We now apply the control volume conservation laws. Conservation of mass is trivial here since there is only one inlet and one outlet; namely, the mass flow rate into the control volume is equal to the mass flow rate out of the control volume. Also, the outflow and inflow average velocities are identical since the inner diameter is constant and the water is incompressible, and are determined to be
V_{2}=V_{1}=V=\frac{\dot{V}}{A_{c}}=\frac{\dot{V}}{\pi D^{2} / 4}=\frac{18.5 gal / min }{\pi(0.065 ft )^{2} / 4}\left(\frac{0.1337 ft ^{3}}{1 gal }\right)\left(\frac{1 min }{60 s }\right)=12.42 ft / s
Also,
\dot{m}=\rho \dot{V}=\left(62.3 lbm / ft ^{3}\right)(18.5 gal / min )\left(\frac{0.1337 ft ^{3}}{1 gal }\right)\left(\frac{1 min }{60 s }\right)=2.568 lbm / s
Next we apply the momentum equation for steady flow,
\sum \vec{F}=\sum_{\text {out }} \beta \dot{m} \vec{V}-\sum_{\text {in }} \beta \dot{m} \vec{V} (1)
We let the x– and z-components of the force acting on the flange be F_{R x} \text { and } F_{R z} \text {, } and assume them to be in the positive directions.
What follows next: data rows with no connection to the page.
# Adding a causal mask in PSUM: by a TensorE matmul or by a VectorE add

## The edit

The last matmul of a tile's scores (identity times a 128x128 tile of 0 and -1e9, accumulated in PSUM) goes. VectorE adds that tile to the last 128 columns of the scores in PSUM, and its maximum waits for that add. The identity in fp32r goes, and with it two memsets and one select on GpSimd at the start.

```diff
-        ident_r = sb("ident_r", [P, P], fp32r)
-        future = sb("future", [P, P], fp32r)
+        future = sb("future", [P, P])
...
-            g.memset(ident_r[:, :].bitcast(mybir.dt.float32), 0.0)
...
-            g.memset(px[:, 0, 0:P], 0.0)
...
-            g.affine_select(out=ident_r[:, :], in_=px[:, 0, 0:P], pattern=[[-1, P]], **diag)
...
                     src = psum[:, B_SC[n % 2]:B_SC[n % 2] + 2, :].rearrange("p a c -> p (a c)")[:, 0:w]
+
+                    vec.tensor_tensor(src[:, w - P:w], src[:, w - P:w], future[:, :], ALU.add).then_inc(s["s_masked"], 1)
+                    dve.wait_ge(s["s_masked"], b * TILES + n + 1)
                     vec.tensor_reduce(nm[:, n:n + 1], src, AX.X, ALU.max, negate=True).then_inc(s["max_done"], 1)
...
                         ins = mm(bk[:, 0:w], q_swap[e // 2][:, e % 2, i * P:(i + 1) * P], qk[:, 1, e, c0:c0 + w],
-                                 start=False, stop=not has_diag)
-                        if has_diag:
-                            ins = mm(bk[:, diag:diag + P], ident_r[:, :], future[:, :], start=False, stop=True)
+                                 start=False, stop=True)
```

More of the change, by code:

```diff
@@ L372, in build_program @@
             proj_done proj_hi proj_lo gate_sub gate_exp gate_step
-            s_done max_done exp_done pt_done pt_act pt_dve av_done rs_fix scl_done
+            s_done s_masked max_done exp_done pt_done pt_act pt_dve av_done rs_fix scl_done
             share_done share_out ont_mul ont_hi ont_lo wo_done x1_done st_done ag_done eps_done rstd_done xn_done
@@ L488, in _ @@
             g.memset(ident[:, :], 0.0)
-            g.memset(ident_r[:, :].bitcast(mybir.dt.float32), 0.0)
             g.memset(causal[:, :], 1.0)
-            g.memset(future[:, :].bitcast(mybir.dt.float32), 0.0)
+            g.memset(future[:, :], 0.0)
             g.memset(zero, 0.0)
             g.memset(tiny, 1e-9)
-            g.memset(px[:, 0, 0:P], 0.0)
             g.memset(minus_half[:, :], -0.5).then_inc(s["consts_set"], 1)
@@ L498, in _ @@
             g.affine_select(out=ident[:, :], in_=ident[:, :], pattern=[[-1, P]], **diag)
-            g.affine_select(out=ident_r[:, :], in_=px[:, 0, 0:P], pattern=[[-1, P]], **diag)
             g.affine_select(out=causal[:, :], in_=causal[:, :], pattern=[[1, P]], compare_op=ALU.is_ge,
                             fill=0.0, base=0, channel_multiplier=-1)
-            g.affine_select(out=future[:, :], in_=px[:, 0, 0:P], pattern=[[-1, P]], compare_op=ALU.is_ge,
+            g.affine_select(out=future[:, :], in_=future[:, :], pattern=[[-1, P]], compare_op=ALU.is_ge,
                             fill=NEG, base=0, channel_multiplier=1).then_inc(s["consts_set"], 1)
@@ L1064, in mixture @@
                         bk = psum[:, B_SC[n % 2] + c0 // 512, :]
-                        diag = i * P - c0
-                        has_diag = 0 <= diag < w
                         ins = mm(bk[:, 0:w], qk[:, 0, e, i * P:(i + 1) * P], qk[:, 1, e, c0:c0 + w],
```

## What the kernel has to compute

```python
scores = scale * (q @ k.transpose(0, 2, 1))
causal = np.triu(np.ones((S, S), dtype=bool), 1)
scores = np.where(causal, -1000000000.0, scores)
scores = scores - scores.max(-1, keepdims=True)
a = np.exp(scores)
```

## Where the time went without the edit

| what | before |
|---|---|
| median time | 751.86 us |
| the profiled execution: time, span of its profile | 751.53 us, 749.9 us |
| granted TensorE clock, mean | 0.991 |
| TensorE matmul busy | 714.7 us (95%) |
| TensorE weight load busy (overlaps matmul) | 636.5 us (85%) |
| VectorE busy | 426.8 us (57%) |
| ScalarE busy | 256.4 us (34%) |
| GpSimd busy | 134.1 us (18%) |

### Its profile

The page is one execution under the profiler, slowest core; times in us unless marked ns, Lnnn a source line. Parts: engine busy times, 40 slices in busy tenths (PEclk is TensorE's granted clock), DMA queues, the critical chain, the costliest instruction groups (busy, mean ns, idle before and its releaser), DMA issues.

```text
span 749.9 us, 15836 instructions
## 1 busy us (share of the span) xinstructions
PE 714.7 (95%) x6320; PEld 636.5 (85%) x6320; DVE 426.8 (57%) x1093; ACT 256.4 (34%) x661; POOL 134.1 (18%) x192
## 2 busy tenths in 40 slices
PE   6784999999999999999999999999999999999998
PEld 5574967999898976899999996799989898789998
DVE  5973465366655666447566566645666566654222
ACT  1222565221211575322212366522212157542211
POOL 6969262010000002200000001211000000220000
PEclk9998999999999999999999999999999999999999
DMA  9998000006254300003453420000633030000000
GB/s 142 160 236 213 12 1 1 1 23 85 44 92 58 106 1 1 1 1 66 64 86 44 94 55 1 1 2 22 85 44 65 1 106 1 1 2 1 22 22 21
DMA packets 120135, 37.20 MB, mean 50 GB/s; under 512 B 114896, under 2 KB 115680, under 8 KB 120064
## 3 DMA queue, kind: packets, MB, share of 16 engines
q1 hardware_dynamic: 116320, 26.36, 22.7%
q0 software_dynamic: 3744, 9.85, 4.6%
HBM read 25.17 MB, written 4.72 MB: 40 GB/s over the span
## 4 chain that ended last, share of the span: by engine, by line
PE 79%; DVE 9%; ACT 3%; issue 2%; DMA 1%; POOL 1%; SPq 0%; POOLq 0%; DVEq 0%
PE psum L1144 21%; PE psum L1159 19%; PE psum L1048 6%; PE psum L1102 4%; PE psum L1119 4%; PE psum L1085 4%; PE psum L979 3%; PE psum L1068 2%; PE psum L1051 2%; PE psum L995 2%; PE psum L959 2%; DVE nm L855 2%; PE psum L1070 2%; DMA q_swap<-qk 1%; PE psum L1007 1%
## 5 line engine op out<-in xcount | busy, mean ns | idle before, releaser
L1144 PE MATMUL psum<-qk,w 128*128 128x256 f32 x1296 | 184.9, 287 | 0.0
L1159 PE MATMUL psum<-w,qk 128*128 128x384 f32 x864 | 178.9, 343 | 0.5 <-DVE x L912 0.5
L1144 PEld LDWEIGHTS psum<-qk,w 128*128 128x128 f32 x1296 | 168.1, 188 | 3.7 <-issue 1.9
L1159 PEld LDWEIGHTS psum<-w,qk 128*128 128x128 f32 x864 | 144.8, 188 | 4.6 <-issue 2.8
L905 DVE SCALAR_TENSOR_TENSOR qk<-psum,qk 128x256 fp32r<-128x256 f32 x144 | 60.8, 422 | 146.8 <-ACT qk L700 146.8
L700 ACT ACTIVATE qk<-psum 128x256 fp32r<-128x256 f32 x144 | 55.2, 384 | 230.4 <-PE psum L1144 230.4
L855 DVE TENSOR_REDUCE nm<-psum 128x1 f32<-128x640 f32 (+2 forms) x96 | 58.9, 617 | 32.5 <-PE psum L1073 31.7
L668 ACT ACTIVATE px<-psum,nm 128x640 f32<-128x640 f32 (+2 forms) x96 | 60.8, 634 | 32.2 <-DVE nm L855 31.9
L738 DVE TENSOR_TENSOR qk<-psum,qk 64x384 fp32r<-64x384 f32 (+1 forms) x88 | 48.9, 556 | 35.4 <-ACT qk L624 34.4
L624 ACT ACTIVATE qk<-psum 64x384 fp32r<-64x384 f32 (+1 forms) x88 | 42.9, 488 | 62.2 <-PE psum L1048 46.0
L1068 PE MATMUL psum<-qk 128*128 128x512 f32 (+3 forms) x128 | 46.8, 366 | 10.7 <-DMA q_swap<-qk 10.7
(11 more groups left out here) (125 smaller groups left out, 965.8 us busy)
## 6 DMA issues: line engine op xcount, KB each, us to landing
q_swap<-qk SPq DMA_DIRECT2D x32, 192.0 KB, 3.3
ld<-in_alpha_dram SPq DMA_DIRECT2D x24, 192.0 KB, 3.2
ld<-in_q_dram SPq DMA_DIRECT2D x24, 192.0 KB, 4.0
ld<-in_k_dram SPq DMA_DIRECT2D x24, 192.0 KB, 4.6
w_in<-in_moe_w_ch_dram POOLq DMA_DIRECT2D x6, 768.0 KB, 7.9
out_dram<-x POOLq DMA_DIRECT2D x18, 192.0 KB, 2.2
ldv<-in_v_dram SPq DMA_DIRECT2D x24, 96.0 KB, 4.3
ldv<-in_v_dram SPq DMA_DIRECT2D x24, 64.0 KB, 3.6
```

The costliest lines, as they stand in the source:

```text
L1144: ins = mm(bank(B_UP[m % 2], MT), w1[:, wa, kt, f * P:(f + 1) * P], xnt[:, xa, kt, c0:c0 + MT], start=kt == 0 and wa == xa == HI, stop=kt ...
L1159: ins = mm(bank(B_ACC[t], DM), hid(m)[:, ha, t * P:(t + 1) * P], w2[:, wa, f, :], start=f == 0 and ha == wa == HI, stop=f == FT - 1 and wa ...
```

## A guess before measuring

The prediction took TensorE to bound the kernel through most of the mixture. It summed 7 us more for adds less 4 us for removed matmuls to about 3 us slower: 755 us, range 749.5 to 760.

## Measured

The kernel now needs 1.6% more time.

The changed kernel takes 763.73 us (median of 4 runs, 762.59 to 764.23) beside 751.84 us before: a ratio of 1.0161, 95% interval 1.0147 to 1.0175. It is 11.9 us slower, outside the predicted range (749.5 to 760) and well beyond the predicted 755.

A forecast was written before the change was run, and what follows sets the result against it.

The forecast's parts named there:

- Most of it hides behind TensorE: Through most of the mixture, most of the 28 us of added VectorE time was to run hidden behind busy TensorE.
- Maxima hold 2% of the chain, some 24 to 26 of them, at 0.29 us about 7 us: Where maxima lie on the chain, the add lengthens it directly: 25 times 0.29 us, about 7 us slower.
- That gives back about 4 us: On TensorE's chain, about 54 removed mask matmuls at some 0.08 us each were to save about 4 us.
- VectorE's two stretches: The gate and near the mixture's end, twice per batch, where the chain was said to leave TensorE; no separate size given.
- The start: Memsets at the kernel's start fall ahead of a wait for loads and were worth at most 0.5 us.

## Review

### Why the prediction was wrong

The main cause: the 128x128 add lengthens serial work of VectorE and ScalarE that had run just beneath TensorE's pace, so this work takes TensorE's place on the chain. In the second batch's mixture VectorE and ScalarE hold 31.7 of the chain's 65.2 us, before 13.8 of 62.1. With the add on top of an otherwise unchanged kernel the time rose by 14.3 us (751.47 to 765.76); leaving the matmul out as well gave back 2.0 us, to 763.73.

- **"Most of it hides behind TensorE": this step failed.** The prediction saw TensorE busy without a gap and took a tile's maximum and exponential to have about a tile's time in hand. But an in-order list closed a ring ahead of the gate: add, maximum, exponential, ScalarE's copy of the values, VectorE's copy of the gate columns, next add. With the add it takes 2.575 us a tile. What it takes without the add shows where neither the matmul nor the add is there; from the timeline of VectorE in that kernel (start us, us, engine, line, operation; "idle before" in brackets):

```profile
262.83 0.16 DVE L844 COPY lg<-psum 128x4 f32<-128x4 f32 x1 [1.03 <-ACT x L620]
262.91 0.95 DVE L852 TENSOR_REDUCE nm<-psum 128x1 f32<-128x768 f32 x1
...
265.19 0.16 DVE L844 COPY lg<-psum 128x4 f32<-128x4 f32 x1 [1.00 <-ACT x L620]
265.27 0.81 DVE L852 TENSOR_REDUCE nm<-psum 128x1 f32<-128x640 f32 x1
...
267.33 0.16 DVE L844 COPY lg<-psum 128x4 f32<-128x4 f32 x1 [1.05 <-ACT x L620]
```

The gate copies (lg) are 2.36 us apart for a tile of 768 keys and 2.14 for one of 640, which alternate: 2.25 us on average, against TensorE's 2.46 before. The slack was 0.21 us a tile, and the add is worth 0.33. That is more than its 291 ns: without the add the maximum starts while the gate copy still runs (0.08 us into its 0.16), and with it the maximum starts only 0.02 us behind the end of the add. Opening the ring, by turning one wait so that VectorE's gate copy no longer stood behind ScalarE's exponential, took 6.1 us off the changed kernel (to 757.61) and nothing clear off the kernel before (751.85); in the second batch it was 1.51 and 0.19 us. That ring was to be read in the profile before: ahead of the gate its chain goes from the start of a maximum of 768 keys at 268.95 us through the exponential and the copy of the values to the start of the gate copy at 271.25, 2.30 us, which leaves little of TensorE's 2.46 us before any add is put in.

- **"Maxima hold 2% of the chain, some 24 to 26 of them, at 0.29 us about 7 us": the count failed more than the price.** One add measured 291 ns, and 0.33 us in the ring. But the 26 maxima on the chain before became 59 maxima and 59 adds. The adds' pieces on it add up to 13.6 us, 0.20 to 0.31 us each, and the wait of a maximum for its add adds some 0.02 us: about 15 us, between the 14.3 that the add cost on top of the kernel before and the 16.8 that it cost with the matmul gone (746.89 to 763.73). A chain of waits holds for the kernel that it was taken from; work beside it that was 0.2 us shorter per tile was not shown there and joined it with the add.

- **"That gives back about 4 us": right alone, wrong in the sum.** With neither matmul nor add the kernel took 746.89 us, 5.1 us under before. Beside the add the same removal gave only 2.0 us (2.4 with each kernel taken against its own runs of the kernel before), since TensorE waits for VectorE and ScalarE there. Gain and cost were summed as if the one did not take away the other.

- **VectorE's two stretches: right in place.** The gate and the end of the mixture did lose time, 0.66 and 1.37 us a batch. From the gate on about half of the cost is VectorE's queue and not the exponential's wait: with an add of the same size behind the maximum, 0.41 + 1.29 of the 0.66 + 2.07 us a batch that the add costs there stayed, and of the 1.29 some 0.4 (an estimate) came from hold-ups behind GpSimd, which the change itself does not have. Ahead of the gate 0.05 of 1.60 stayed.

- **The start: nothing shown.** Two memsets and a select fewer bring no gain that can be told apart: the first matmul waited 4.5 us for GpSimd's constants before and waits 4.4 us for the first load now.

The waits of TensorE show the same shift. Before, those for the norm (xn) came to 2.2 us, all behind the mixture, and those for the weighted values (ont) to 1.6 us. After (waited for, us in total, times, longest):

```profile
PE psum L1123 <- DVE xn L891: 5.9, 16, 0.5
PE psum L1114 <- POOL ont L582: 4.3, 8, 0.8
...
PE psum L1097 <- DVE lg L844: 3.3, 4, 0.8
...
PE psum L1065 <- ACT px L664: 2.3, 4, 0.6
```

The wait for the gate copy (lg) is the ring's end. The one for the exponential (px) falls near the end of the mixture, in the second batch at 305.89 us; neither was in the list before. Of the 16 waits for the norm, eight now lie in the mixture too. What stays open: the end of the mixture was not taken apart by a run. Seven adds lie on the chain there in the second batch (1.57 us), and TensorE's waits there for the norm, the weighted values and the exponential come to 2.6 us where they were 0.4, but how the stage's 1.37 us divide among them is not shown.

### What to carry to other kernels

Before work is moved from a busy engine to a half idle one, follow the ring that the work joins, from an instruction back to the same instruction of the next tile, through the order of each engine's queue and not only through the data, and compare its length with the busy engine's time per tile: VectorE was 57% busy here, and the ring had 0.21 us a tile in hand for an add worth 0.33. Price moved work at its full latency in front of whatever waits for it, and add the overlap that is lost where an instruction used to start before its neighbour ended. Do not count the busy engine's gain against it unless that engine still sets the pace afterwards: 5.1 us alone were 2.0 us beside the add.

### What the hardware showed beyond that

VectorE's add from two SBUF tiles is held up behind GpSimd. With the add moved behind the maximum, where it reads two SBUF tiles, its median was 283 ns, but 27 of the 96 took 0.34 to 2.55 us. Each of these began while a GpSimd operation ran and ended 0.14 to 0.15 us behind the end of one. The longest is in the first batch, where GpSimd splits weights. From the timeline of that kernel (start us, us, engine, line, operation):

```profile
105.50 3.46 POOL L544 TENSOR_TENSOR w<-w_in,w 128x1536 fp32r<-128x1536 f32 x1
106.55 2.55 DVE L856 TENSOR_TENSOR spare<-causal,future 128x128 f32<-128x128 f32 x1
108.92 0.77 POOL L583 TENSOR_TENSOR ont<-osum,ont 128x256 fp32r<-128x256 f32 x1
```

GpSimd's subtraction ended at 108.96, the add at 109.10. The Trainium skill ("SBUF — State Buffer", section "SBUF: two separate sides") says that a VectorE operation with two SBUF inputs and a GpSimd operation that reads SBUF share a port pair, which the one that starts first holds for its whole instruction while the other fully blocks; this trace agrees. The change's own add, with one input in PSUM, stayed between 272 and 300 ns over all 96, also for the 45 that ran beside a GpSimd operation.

The magnitude of the velocity in the x-direction is +V_{1} at the inlet, but zero at the outlet. The magnitude of the velocity in the z-direction is zero at the inlet, but -V_{2} at the outlet. Also, the weight of the faucet assembly and the water within it acts in the –z-direction as a body force. No pressure or viscous forces act on the chosen (wise) control volume in the z-direction.
The components of Eq. 1 along the x– and z-directions become
\begin{aligned}&F_{R x}+P_{1, \text { gage }} A_{1}=0-\dot{m}\left(+V_{1}\right) \\&F_{R z}-W_{\text {faucet }}-W_{\text {water }}=\dot{m}\left(-V_{2}\right)-0\end{aligned}
Solving for F_{R x} \text { and } F_{R z} \text {, } and substituting the given values,
\begin{aligned}F_{R x} &=-\dot{m} V_{1}-P_{1, \text { gage }} A_{1} \\&=-(2.568 lbm / s )(12.42 ft / s )\left(\frac{1 lbf }{32.2 lbm \cdot ft / s ^{2}}\right)-\left(13 lbf / in ^{2}\right) \frac{\pi(0.780 in )^{2}}{4} \\&=-7.20 lbf\end{aligned}
\begin{aligned}F_{R z} &=-\dot{m} V_{2}+W_{\text {faucet }+\text { water }} \\&=-(2.568 lbm / s )(12.42 ft / s )\left(\frac{1 lbf }{32.2 lbm \cdot ft / s ^{2}}\right)+12.8 lbf =11.8 lbf\end{aligned}
Then the net force of the flange on the control volume is expressed in vector form as
\vec{F}_{R}=F_{R x} \vec{i}+F_{R z} \vec{k}=-7.20 \vec{i}+11.8 \vec{k} lbf
From Newton’s third law, the force the faucet assembly exerts on the flange is the negative of \vec{F}_{R},
\vec{F}_{\text {faucet on flange }}=-\vec{F}_{R}=7.20 \vec{i}-11.8 \vec{k} \text { lbf }
Discussion The faucet assembly pulls to the right and down; this agrees with our intuition. Namely, the water exerts a high pressure at the inlet, but the outlet pressure is atmospheric. In addition, the momentum of the water at the inlet in the x-direction is lost in the turn, causing an additional force to the right on the pipe walls. The faucet assembly weighs much more than the momentum effect of the water, so we expect the force to be downward. Note that labeling forces such as “faucet on flange” clarifies the direction of the force.